La conférence intitulée “Universalité d’Anton Tchekhov: aspects et impacts” sous la direction de Hamdi Hmaidi fait partie des pièces maîtresses de cette édition, axant le débat sur la particularité de l’universalité du legs tchékhovien qui réside dans sa dimension dialectique. Bien que décédé assez jeune, Anton Tchekhov a su rendre compte de la complexité de l’existence humaine grâce à la multiplicité des expériences vécues sur le plan individuel, familial, professionnel et social. Il a agrémenté son approche réaliste minutieusement descriptive par un style particulier où voisinent humour, ironie et autodérision et par une démarche qui s’appuie sur le sous-texte et le sous-dialogue ainsi que sur le conflit dramatique non structurant.

« Echapatoire » du repentir de Abdelwahid Mabrouk

Trois grands moments marquent  la programmation internationale : la présence du grand maître Robert Wilson avec le spectacle “Jungle Book” ( Théâtre de la ville) qui sera à l’ouverture, de Romeo Castellucci avec le spectacle “Sans titre” et de “Tempest Project”, œuvre mise en scène par Peter Brook — avant son décès en 2022 — et de Marie-Hélène Estienne (Théâtre des bouffes du nord).

Les JTC sont aussi un moment de rassemblement des grands noms d’Afrique et du monde arabe et cette édition sera marquée par la présence honorifique de Sawssan Badr, Nidal Al Achkar, Roger Assef, Hanan Haj Ali, Paul Chaoul et d’autres encore que nous retrouverons dans les différentes sections du festival.

La section Massarat posera un regard par de nouvelles œuvres sur le parcours et la trace de ceux qui font rayonner le théâtre de la rive sud et ont créé un ancrage réel dans une esthétique nouvelle. Nous y retrouvons “Le bout de la mer”,  nouvelle création de Fadhel Jaibi, « Le fou » de Taoufik Jebali, « Noun » de Majd El Kassas et « It is Time to Speak » de Lina Abyad.

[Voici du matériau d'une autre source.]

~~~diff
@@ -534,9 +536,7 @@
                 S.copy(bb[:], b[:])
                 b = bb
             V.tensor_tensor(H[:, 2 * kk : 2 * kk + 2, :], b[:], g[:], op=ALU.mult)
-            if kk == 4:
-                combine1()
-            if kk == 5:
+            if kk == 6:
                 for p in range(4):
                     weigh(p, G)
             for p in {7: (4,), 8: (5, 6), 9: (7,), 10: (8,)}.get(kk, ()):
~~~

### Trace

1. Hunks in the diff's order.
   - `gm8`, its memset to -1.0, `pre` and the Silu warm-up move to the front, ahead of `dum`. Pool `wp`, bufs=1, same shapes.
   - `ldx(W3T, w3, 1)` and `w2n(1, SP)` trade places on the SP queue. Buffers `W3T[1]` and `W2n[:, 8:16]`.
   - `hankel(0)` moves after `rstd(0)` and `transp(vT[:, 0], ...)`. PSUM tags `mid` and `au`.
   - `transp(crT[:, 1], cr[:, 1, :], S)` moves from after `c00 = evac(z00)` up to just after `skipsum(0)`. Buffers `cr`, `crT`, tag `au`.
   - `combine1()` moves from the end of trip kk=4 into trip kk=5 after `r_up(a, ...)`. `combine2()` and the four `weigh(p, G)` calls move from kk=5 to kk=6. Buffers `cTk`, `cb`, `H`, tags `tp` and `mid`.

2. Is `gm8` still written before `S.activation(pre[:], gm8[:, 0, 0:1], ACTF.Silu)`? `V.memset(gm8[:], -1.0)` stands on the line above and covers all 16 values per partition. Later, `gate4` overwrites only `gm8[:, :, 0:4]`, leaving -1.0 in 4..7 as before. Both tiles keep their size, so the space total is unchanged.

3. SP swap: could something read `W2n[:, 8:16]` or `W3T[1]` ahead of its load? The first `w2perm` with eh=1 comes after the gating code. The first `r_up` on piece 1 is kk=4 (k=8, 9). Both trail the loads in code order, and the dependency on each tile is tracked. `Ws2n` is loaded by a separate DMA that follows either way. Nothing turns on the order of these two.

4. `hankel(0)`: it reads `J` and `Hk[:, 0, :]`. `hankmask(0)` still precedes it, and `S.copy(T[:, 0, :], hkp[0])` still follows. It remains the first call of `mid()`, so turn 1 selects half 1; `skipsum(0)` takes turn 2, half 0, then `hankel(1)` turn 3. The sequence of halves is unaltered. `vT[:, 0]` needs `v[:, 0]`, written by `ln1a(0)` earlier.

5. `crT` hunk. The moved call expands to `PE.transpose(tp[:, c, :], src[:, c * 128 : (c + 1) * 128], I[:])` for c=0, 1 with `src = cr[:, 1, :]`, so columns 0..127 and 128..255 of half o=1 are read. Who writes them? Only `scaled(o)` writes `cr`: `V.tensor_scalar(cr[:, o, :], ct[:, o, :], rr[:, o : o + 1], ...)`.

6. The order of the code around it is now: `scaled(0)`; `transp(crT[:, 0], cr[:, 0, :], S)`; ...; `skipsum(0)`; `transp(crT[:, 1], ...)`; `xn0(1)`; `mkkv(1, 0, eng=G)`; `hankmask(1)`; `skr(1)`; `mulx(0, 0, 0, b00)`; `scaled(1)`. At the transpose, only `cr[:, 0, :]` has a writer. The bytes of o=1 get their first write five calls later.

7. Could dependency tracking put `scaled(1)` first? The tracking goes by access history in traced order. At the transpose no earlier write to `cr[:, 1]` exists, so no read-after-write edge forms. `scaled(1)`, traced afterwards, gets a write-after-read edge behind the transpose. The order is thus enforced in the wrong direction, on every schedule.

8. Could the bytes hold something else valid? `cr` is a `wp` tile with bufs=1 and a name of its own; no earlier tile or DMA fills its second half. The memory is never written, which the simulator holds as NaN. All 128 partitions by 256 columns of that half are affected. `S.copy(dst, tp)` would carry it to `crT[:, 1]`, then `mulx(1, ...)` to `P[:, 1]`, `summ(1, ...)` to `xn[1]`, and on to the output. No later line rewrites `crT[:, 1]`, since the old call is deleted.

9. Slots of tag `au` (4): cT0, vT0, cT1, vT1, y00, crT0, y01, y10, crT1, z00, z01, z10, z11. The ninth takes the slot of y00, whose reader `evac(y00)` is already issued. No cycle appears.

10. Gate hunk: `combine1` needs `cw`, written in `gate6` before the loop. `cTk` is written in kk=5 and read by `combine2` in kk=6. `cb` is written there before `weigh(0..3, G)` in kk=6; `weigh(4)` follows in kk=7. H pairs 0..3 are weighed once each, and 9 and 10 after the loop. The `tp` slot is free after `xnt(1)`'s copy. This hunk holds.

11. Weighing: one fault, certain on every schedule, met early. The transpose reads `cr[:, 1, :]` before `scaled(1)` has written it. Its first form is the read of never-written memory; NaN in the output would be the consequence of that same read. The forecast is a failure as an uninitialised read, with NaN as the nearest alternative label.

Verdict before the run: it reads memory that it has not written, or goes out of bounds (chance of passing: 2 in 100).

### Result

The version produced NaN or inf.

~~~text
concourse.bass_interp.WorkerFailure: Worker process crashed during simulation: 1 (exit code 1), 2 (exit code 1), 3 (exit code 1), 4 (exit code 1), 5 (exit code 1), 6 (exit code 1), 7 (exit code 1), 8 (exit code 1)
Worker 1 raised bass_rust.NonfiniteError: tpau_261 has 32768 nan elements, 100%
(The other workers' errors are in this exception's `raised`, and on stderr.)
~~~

La compétition officielle qui comprend 11 pièces : « Echapper au repentir » de Abdelwahed Mabrouk, production du Centre des arts dramatiques et scéniques de Tozeur, «Terre de démence » de Houssine Mokhtar du théâtre régional Ben Hnia Mahfouh-Algérie, « Mute » de Sulayman Al Bassam de Sabab production-Koweït, « Antigone » de Hakim Harb du Théâtre Al Rahala – Jordanie, « Chams » de Amin Boudrika-Corp’Scène – Maroc, « Dernier verdict »  de Radhoua Cherif-Cultural Palace Al Giza – Egypte, « Voyage » de Meher Salibi-Sima Performing Arts – Syrie, « Good Man’s Song » de Mohannad Karim- Dibba Al Hisn Theater – Les Emirats arabes unis, « Espoir »  de Jaouad Assadi -Troupe nationale de théâtre – Irak,  « 220 logements » de Sow Souleymane -La fabrique culturelle – Côte d’Ivoire, « La Ferme » de Ghazi Zaghbani -l’Artisto – Tunisie.

Enfin, le jury international de cette session, composé du critique libanais Pierre Abi Saab, de la metteuse en scène et dramaturge marocaine  Naïma Zitan, le comédien  capverdien João Branco, la comédienne et autrice rwandaise Odile Katese, est présidé par le professeur, auteur et dramaturge tunisien Wahid Saafi.

Outre les rencontres, les ateliers et workshops, les expositions et les présentations de livres, les JTC poursuivent leur expérience avec la section Théâtre de la liberté. Une section qui accueille pour des représentations publiques les créations théâtrales des centres pénitentiaires tunisiens. Toujours émouvants, ces spectacles poignants sont un témoin de plus du rôle essentiel de l’art et du théâtre.